While Nix provides a lot of assurances while running this script it is still bound by the hardware it is executing on. Running a bunch of virtualization processes is just as chaotic as it sounds: some unrelated work on the system will change the schedule of the test you are running and you run the risk of getting differing results. The risk increases if you depend on time: if you are subject to race conditions. If you have written a shoddy test it may fail once every blue moon because you don't have control over the schedule.
So while extending a test script I stumbled upon such a race conditions and thought: "why don't I just run my test a bunch until it fails? That way I can identify the root cause!"
In this medium of absent audio, please imagine a buzzer noise that signals "wrong".
Nix does not support this.
Or more accurately, if you need this with Nix, you're doing something wrong.
When you successfully build something with Nix it is cached, so if I want to re-run my test script Nix will just hand me the success that is stored in cache.

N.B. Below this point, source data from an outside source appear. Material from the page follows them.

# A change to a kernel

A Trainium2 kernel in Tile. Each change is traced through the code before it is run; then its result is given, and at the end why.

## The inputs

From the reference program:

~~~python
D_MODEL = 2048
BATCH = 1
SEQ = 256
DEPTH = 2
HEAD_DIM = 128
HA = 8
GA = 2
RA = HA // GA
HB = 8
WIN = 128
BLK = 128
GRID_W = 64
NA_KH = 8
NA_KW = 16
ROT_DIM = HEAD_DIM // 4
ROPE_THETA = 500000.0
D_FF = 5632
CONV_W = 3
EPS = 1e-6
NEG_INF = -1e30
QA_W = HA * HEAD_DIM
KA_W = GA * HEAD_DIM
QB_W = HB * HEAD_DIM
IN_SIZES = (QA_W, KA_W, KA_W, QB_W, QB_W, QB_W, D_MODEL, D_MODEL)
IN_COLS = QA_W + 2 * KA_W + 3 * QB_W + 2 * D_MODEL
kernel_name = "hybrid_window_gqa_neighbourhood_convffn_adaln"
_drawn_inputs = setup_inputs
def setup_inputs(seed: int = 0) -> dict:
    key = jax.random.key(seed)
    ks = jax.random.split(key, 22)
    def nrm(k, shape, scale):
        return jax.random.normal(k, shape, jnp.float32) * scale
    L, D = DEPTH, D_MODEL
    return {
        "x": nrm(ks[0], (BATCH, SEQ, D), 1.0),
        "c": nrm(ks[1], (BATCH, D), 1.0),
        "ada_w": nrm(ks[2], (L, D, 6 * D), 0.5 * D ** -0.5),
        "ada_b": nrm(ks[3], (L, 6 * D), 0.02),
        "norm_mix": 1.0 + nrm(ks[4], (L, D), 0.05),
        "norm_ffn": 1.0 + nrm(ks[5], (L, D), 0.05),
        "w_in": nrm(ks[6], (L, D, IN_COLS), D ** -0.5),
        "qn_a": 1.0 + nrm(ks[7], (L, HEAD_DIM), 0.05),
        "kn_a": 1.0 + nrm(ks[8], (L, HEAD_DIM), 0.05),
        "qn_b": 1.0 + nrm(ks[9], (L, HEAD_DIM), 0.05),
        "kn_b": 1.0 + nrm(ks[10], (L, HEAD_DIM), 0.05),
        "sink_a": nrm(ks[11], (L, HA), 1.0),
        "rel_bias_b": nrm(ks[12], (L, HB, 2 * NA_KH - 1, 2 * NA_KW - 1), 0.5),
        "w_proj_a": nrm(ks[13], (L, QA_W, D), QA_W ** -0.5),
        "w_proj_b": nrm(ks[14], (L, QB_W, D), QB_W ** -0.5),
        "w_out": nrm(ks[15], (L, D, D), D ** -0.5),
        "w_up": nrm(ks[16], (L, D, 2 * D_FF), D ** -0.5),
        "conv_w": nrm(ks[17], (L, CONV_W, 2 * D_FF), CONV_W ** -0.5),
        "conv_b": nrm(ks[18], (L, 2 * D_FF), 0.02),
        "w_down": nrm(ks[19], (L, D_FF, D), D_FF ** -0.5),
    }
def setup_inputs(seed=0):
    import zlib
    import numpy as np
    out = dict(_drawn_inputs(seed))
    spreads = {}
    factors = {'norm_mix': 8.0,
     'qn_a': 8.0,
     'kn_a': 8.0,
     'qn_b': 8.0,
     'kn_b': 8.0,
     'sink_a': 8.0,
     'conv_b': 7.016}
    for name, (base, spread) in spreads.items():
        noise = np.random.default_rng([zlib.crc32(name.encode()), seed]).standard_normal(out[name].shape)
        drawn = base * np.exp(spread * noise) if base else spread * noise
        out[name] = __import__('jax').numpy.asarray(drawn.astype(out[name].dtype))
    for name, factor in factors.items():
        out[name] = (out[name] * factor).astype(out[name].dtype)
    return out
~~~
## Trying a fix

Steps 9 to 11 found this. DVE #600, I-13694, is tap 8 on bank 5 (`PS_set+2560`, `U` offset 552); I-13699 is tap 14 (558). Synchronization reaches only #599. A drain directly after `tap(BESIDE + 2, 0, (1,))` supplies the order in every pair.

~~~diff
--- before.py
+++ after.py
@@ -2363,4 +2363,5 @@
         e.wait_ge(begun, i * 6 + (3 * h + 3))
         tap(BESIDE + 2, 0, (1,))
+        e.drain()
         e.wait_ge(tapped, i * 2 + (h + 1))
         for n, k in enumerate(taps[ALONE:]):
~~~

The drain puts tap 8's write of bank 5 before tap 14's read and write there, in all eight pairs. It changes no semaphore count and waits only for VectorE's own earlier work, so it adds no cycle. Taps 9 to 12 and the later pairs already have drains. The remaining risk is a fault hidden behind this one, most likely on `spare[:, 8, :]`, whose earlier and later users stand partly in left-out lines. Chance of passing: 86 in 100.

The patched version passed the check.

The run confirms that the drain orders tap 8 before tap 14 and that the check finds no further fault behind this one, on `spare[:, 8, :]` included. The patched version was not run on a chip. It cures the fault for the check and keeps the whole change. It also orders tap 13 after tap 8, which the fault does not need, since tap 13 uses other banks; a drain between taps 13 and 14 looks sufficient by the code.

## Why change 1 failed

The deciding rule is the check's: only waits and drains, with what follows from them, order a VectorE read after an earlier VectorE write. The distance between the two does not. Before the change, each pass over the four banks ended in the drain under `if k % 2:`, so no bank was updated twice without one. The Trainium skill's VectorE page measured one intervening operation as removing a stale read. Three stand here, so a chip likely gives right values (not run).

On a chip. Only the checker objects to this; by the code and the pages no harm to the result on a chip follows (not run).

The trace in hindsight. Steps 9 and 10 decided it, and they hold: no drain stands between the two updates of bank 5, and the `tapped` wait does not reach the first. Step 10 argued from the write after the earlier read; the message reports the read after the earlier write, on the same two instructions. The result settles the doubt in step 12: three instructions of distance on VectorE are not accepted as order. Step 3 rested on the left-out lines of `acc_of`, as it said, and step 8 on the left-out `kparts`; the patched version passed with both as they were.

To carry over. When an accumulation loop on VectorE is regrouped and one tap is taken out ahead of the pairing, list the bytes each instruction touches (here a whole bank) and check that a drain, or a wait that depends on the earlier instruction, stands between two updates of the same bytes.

There is an aptly named --rebuild
option, but this is meant as a verification tool:
if the checksum of the result changes Nix will signal an error and halt.
In my case the checksum does indeed change:
the virtualization logs contain granular timestamps that are non-stable due to the similarly unstable scheduling.
Welp, I was stuck. I turned to people that knew more than me, in the NixOS Matrix chat, and realized something truly chocking. After more than a decade in this field I thought it couldn't happen again, but it had: I had fallen into the XY problem trap! I had dug so deep that I hit rock and now wondered why my shovel didn't work. A smart(er) NixOS user made me stop digging: "tests should be considered consistent until proven otherwise."
Some rumination and a page appended to an engineering notebook brought some stuff to light:
- When writing tests you want them to be dead simple: it should be trivial to determinate whether the condition is fulfilled.
- In small teams there isn't enough resources to systematically look for software bugs: the problem space is of unknown size and it is difficult to jump into it (that is, to trigger bugs).
- Instead, handle eventual bugs reactively: when they occur, save the logs, create an issue, dedicate resources towards fixing it later, when able.
- But don't increase your technological debt3: be proactive when fixing the bug and make sure the applied changes are a net gain for the code down the line.
Or as a flashy one-liner: assume the null hypothesis (there is no bug) true until rejected (the hidden race condition is triggered).
Footnotes
1 The project website, this short informal video, or the Nix author's PhD thesis (the Introduction suffices).
2 It is known as the NixOS test driver. This is a good resource for it.
3 Quick fixes done now that compound into a horrible code base down the line that sucks to work with.